- [DATA FOR THIS TASK]:
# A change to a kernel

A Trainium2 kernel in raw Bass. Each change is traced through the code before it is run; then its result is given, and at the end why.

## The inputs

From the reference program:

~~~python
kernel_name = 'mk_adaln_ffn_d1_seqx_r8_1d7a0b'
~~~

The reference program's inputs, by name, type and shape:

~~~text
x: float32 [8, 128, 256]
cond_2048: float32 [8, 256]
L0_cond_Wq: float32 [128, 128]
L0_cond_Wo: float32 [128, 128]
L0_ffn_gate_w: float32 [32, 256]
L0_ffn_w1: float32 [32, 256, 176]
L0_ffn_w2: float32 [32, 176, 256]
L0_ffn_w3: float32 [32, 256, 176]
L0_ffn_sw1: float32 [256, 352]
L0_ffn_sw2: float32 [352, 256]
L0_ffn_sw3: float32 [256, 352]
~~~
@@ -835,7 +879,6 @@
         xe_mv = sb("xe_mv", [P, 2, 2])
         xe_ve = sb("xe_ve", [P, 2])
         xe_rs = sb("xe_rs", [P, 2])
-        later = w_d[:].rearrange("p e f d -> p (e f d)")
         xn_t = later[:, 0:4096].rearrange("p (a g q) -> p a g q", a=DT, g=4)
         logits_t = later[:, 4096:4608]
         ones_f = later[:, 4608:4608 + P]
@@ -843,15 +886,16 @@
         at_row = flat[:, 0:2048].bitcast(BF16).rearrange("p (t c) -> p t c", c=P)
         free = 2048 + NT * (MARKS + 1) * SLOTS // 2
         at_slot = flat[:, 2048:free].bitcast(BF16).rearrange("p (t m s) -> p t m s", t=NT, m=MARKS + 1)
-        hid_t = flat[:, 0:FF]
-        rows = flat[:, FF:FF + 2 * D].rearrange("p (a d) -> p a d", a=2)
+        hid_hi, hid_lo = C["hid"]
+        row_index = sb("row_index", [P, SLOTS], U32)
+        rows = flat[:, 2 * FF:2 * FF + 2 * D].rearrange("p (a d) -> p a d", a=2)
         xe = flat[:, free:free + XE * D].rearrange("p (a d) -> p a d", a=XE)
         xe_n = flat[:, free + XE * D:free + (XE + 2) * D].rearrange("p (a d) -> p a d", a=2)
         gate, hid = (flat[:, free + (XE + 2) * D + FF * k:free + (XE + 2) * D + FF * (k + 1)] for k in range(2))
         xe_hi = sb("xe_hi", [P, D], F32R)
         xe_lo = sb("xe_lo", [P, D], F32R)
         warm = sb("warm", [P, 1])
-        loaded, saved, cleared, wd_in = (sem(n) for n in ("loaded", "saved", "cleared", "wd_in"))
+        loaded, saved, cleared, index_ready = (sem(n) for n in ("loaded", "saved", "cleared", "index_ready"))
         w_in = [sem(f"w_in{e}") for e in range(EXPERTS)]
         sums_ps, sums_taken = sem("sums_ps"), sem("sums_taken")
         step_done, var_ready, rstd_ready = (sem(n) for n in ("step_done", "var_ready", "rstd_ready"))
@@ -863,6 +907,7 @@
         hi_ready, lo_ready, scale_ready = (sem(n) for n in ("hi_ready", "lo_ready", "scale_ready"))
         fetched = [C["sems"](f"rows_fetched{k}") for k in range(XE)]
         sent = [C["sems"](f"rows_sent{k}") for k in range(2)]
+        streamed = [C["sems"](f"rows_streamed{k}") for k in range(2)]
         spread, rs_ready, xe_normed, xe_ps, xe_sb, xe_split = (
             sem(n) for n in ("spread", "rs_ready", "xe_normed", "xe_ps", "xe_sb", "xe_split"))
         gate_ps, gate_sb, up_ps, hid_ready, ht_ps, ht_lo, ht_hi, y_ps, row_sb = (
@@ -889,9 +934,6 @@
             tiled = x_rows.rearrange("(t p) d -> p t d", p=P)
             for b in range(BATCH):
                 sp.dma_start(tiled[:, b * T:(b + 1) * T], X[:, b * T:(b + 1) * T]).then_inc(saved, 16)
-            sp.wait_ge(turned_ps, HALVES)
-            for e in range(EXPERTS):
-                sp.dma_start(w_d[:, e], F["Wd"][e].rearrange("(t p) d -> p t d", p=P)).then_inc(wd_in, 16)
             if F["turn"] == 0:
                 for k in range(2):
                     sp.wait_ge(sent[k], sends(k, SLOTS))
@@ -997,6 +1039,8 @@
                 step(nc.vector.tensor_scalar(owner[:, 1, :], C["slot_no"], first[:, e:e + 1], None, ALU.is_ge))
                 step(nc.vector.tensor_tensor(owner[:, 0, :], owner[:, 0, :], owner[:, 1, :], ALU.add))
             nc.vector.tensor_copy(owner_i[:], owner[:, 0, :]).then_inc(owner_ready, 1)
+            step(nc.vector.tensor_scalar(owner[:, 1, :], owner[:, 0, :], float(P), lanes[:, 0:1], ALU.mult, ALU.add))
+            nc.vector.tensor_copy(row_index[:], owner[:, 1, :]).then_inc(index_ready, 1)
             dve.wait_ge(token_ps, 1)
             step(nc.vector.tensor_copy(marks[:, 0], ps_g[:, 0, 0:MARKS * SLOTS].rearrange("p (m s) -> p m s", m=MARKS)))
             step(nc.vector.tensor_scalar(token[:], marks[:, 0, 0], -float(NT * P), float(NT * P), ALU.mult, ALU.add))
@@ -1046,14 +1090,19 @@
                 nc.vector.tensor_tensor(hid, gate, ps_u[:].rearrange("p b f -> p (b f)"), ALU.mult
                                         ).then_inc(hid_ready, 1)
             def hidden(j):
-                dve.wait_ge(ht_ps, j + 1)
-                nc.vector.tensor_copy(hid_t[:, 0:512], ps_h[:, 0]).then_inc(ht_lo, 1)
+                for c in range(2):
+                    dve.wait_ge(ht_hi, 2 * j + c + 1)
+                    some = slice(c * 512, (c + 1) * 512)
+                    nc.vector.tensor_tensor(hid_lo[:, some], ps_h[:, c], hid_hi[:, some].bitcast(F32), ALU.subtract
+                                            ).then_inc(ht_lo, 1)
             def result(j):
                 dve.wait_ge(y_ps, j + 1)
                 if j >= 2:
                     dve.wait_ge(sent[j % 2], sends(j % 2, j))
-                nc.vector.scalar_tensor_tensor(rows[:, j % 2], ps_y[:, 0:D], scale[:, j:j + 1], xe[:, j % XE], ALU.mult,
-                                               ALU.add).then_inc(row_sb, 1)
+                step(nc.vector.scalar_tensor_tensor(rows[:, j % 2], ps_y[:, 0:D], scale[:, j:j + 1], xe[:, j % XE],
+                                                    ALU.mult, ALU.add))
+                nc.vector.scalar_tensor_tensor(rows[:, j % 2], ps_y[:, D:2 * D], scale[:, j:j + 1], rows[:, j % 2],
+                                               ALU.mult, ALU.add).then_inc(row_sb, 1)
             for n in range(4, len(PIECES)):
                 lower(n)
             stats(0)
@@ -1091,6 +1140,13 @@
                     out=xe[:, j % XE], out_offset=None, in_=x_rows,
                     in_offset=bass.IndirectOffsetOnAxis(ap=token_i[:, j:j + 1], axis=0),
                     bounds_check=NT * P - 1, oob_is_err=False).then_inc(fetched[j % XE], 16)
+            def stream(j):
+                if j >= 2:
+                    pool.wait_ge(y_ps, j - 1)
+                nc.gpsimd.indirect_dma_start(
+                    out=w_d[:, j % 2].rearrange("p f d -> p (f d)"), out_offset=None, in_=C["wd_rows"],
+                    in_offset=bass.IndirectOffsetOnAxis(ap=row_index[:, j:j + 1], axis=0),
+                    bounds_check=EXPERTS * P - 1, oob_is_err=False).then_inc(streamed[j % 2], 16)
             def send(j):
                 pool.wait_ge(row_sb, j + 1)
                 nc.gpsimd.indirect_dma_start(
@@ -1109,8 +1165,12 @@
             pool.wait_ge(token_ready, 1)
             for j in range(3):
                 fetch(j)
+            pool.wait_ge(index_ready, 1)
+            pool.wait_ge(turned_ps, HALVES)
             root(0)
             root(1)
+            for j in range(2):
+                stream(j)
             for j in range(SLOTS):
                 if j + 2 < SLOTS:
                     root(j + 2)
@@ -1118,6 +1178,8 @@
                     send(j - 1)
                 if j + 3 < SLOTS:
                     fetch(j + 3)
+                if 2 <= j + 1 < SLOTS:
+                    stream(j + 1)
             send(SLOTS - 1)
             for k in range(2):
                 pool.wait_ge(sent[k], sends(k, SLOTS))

* * *

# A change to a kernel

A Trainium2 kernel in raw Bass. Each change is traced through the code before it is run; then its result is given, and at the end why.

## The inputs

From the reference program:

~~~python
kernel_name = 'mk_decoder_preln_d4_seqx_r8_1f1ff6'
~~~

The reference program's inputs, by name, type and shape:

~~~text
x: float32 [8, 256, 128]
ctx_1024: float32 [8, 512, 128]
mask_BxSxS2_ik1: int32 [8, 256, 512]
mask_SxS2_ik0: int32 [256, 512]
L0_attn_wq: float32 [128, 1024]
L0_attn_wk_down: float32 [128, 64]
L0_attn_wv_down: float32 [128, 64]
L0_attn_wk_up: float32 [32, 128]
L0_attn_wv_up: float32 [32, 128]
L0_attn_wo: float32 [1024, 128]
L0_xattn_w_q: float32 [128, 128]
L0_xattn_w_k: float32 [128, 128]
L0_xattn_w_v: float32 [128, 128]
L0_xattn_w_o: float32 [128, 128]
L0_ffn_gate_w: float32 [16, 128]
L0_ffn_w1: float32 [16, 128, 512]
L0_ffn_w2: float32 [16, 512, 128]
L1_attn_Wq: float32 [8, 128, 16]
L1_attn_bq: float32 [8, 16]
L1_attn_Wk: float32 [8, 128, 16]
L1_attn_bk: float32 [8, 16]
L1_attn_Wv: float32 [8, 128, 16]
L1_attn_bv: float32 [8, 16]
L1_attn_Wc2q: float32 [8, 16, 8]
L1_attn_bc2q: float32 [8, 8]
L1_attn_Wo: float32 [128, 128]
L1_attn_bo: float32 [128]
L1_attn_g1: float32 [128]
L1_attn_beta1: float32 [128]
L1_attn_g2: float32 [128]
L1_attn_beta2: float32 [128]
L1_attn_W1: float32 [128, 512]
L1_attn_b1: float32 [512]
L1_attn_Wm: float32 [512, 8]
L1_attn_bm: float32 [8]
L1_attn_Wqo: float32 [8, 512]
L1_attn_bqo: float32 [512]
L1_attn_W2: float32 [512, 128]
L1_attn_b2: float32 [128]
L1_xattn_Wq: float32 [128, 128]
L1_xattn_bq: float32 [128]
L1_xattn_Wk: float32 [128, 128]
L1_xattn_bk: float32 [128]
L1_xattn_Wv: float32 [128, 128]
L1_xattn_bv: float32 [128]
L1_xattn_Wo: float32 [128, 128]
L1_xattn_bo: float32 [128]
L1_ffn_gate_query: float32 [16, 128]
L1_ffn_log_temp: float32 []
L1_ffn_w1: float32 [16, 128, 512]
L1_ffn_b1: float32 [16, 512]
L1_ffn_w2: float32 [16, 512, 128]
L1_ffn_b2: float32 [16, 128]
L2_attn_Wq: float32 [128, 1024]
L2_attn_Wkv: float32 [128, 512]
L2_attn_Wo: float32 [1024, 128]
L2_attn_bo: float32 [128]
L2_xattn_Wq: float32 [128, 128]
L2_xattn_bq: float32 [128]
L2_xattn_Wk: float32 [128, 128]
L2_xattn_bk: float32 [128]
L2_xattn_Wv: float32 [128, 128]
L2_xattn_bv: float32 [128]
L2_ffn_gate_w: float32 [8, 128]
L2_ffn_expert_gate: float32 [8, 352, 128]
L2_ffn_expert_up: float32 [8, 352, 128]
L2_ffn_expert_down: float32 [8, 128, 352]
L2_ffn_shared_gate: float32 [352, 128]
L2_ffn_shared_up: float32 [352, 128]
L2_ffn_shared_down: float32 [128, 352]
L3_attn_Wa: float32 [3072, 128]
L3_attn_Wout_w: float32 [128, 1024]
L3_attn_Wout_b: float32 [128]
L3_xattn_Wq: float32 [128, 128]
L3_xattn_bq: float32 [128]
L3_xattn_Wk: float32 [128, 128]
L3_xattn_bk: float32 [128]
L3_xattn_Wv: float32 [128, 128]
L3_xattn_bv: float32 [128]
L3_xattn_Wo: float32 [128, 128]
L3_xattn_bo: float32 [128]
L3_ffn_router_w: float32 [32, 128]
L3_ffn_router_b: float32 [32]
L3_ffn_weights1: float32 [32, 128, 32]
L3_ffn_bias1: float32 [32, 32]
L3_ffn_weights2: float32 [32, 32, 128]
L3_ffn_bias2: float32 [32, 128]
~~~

==

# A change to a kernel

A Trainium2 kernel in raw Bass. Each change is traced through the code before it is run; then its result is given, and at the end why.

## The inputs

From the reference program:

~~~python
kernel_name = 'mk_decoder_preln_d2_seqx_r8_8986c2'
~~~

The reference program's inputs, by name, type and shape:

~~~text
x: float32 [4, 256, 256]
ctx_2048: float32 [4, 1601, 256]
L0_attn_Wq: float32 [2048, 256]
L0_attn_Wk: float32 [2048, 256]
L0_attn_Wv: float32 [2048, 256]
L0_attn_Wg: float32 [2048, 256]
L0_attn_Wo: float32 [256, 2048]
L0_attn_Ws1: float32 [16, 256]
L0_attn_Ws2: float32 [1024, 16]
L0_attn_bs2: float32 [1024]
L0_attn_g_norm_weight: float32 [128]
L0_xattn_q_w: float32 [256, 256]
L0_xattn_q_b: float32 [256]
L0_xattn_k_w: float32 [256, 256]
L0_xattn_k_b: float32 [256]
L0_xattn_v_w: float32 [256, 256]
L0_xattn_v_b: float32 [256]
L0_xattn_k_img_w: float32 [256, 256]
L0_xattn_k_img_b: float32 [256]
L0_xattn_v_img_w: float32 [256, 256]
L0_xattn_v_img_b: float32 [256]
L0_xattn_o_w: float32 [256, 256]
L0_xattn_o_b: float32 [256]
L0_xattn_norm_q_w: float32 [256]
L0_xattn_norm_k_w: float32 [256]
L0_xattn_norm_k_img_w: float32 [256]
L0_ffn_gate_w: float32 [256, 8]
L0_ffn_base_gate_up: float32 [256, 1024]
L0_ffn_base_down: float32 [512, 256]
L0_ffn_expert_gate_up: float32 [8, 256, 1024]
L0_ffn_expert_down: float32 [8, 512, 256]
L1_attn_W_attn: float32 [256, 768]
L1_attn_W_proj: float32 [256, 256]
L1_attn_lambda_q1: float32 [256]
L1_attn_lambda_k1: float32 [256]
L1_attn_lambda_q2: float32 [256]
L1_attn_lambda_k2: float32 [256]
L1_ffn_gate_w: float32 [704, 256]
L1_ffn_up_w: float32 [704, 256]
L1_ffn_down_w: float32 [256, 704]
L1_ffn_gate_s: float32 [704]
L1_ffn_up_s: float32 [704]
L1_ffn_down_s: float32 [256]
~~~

- [EXERCISE]: Find the string "pool" in the listing and return every line that holds it.

- [COMPLETED EXERCISE]:
+                    pool.wait_ge(y_ps, j - 1)
                 pool.wait_ge(row_sb, j + 1)
             pool.wait_ge(token_ready, 1)
+            pool.wait_ge(index_ready, 1)
+            pool.wait_ge(turned_ps, HALVES)
                 pool.wait_ge(sent[k], sends(k, SLOTS))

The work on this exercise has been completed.